___ Records provided ___
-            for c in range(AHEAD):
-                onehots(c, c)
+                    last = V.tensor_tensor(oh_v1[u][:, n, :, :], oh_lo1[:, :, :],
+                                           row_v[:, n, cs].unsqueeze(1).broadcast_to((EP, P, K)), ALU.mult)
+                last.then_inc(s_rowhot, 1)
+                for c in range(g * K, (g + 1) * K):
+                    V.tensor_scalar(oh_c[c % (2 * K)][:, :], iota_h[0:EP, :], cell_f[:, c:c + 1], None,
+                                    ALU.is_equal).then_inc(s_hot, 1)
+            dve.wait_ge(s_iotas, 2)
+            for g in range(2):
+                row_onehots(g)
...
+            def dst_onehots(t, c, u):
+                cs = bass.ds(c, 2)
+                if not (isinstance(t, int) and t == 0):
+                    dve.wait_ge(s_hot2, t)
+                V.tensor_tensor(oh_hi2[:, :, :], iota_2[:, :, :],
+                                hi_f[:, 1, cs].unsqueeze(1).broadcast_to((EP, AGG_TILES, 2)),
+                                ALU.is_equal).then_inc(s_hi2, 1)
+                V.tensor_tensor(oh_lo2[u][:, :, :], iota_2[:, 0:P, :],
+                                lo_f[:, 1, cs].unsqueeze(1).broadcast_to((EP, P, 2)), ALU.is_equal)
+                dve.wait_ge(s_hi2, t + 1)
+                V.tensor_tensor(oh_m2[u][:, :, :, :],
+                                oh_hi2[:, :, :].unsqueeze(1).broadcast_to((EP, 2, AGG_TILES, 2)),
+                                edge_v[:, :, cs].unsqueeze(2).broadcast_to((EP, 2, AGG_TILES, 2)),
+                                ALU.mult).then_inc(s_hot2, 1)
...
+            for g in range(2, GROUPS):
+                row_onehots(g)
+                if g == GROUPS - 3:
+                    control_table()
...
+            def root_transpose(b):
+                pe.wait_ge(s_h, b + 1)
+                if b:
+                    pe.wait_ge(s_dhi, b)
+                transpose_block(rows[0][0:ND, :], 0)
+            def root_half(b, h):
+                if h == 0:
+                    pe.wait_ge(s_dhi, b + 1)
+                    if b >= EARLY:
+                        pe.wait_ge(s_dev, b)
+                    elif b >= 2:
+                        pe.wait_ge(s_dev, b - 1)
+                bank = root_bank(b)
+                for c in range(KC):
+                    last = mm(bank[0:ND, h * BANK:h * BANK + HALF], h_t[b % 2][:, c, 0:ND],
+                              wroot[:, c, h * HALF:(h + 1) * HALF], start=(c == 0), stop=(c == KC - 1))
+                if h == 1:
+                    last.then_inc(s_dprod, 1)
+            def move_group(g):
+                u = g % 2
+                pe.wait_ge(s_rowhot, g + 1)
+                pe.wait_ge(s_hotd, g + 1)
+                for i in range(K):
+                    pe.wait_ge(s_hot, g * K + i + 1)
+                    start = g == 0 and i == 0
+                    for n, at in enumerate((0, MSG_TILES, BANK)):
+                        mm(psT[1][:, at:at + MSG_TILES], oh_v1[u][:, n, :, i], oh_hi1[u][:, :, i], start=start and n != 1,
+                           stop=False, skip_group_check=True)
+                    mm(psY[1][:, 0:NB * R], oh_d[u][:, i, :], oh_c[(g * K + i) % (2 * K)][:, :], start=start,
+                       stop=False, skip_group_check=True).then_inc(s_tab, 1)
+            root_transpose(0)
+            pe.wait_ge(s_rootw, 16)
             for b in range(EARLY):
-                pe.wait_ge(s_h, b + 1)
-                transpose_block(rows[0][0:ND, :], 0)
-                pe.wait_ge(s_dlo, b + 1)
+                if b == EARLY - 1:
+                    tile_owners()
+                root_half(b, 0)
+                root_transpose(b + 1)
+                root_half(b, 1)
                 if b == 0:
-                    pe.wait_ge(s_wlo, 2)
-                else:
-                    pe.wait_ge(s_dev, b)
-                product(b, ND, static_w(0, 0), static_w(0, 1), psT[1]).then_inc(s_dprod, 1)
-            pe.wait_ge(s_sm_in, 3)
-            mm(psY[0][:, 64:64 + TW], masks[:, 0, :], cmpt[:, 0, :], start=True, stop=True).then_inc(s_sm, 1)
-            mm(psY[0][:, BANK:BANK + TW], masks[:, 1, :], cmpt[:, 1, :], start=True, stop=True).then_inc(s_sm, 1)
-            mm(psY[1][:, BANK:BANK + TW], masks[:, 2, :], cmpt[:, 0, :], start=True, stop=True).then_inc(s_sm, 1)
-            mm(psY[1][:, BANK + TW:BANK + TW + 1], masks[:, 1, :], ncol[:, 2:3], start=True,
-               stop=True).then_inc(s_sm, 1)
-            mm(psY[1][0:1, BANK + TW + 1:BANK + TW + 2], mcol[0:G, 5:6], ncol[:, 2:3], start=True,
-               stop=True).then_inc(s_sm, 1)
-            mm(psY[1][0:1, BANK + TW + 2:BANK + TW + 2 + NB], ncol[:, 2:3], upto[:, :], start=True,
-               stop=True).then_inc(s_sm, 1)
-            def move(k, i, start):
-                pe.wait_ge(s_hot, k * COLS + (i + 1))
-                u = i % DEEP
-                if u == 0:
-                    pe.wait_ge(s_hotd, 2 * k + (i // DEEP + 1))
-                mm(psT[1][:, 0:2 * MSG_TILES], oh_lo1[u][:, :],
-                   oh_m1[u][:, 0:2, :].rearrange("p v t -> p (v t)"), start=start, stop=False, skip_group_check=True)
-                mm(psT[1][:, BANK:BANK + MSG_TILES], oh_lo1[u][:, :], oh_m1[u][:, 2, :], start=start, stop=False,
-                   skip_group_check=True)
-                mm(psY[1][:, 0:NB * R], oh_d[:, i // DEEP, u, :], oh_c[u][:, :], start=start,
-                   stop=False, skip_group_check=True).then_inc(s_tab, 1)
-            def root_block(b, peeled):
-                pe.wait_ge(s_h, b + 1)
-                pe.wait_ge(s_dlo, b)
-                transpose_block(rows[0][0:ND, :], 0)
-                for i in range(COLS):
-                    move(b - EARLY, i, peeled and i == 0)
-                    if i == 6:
___
§ Task to carry out:
Give back every line of the data exactly as it was written.

§ Written response:
-            for c in range(AHEAD):
-                onehots(c, c)
+                    last = V.tensor_tensor(oh_v1[u][:, n, :, :], oh_lo1[:, :, :],
+                                           row_v[:, n, cs].unsqueeze(1).broadcast_to((EP, P, K)), ALU.mult)
+                last.then_inc(s_rowhot, 1)
+                for c in range(g * K, (g + 1) * K):
+                    V.tensor_scalar(oh_c[c % (2 * K)][:, :], iota_h[0:EP, :], cell_f[:, c:c + 1], None,
+                                    ALU.is_equal).then_inc(s_hot, 1)
+            dve.wait_ge(s_iotas, 2)
+            for g in range(2):
+                row_onehots(g)
...
+            def dst_onehots(t, c, u):
+                cs = bass.ds(c, 2)
+                if not (isinstance(t, int) and t == 0):
+                    dve.wait_ge(s_hot2, t)
+                V.tensor_tensor(oh_hi2[:, :, :], iota_2[:, :, :],
+                                hi_f[:, 1, cs].unsqueeze(1).broadcast_to((EP, AGG_TILES, 2)),
+                                ALU.is_equal).then_inc(s_hi2, 1)
+                V.tensor_tensor(oh_lo2[u][:, :, :], iota_2[:, 0:P, :],
+                                lo_f[:, 1, cs].unsqueeze(1).broadcast_to((EP, P, 2)), ALU.is_equal)
+                dve.wait_ge(s_hi2, t + 1)
+                V.tensor_tensor(oh_m2[u][:, :, :, :],
+                                oh_hi2[:, :, :].unsqueeze(1).broadcast_to((EP, 2, AGG_TILES, 2)),
+                                edge_v[:, :, cs].unsqueeze(2).broadcast_to((EP, 2, AGG_TILES, 2)),
+                                ALU.mult).then_inc(s_hot2, 1)
...
+            for g in range(2, GROUPS):
+                row_onehots(g)
+                if g == GROUPS - 3:
+                    control_table()
...
+            def root_transpose(b):
+                pe.wait_ge(s_h, b + 1)
+                if b:
+                    pe.wait_ge(s_dhi, b)
+                transpose_block(rows[0][0:ND, :], 0)
+            def root_half(b, h):
+                if h == 0:
+                    pe.wait_ge(s_dhi, b + 1)
+                    if b >= EARLY:
+                        pe.wait_ge(s_dev, b)
+                    elif b >= 2:
+                        pe.wait_ge(s_dev, b - 1)
+                bank = root_bank(b)
+                for c in range(KC):
+                    last = mm(bank[0:ND, h * BANK:h * BANK + HALF], h_t[b % 2][:, c, 0:ND],
+                              wroot[:, c, h * HALF:(h + 1) * HALF], start=(c == 0), stop=(c == KC - 1))
+                if h == 1:
+                    last.then_inc(s_dprod, 1)
+            def move_group(g):
+                u = g % 2
+                pe.wait_ge(s_rowhot, g + 1)
+                pe.wait_ge(s_hotd, g + 1)
+                for i in range(K):
+                    pe.wait_ge(s_hot, g * K + i + 1)
+                    start = g == 0 and i == 0
+                    for n, at in enumerate((0, MSG_TILES, BANK)):
+                        mm(psT[1][:, at:at + MSG_TILES], oh_v1[u][:, n, :, i], oh_hi1[u][:, :, i], start=start and n != 1,
+                           stop=False, skip_group_check=True)
+                    mm(psY[1][:, 0:NB * R], oh_d[u][:, i, :], oh_c[(g * K + i) % (2 * K)][:, :], start=start,
+                       stop=False, skip_group_check=True).then_inc(s_tab, 1)
+            root_transpose(0)
+            pe.wait_ge(s_rootw, 16)
             for b in range(EARLY):
-                pe.wait_ge(s_h, b + 1)
-                transpose_block(rows[0][0:ND, :], 0)
-                pe.wait_ge(s_dlo, b + 1)
+                if b == EARLY - 1:
+                    tile_owners()
+                root_half(b, 0)
+                root_transpose(b + 1)
+                root_half(b, 1)
                 if b == 0:
-                    pe.wait_ge(s_wlo, 2)
-                else:
-                    pe.wait_ge(s_dev, b)
-                product(b, ND, static_w(0, 0), static_w(0, 1), psT[1]).then_inc(s_dprod, 1)
-            pe.wait_ge(s_sm_in, 3)
-            mm(psY[0][:, 64:64 + TW], masks[:, 0, :], cmpt[:, 0, :], start=True, stop=True).then_inc(s_sm, 1)
-            mm(psY[0][:, BANK:BANK + TW], masks[:, 1, :], cmpt[:, 1, :], start=True, stop=True).then_inc(s_sm, 1)
-            mm(psY[1][:, BANK:BANK + TW], masks[:, 2, :], cmpt[:, 0, :], start=True, stop=True).then_inc(s_sm, 1)
-            mm(psY[1][:, BANK + TW:BANK + TW + 1], masks[:, 1, :], ncol[:, 2:3], start=True,
-               stop=True).then_inc(s_sm, 1)
-            mm(psY[1][0:1, BANK + TW + 1:BANK + TW + 2], mcol[0:G, 5:6], ncol[:, 2:3], start=True,
-               stop=True).then_inc(s_sm, 1)
-            mm(psY[1][0:1, BANK + TW + 2:BANK + TW + 2 + NB], ncol[:, 2:3], upto[:, :], start=True,
-               stop=True).then_inc(s_sm, 1)
-            def move(k, i, start):
-                pe.wait_ge(s_hot, k * COLS + (i + 1))
-                u = i % DEEP
-                if u == 0:
-                    pe.wait_ge(s_hotd, 2 * k + (i // DEEP + 1))
-                mm(psT[1][:, 0:2 * MSG_TILES], oh_lo1[u][:, :],
-                   oh_m1[u][:, 0:2, :].rearrange("p v t -> p (v t)"), start=start, stop=False, skip_group_check=True)
-                mm(psT[1][:, BANK:BANK + MSG_TILES], oh_lo1[u][:, :], oh_m1[u][:, 2, :], start=start, stop=False,
-                   skip_group_check=True)
-                mm(psY[1][:, 0:NB * R], oh_d[:, i // DEEP, u, :], oh_c[u][:, :], start=start,
-                   stop=False, skip_group_check=True).then_inc(s_tab, 1)
-            def root_block(b, peeled):
-                pe.wait_ge(s_h, b + 1)
-                pe.wait_ge(s_dlo, b)
-                transpose_block(rows[0][0:ND, :], 0)
-                for i in range(COLS):
-                    move(b - EARLY, i, peeled and i == 0)
-                    if i == 6:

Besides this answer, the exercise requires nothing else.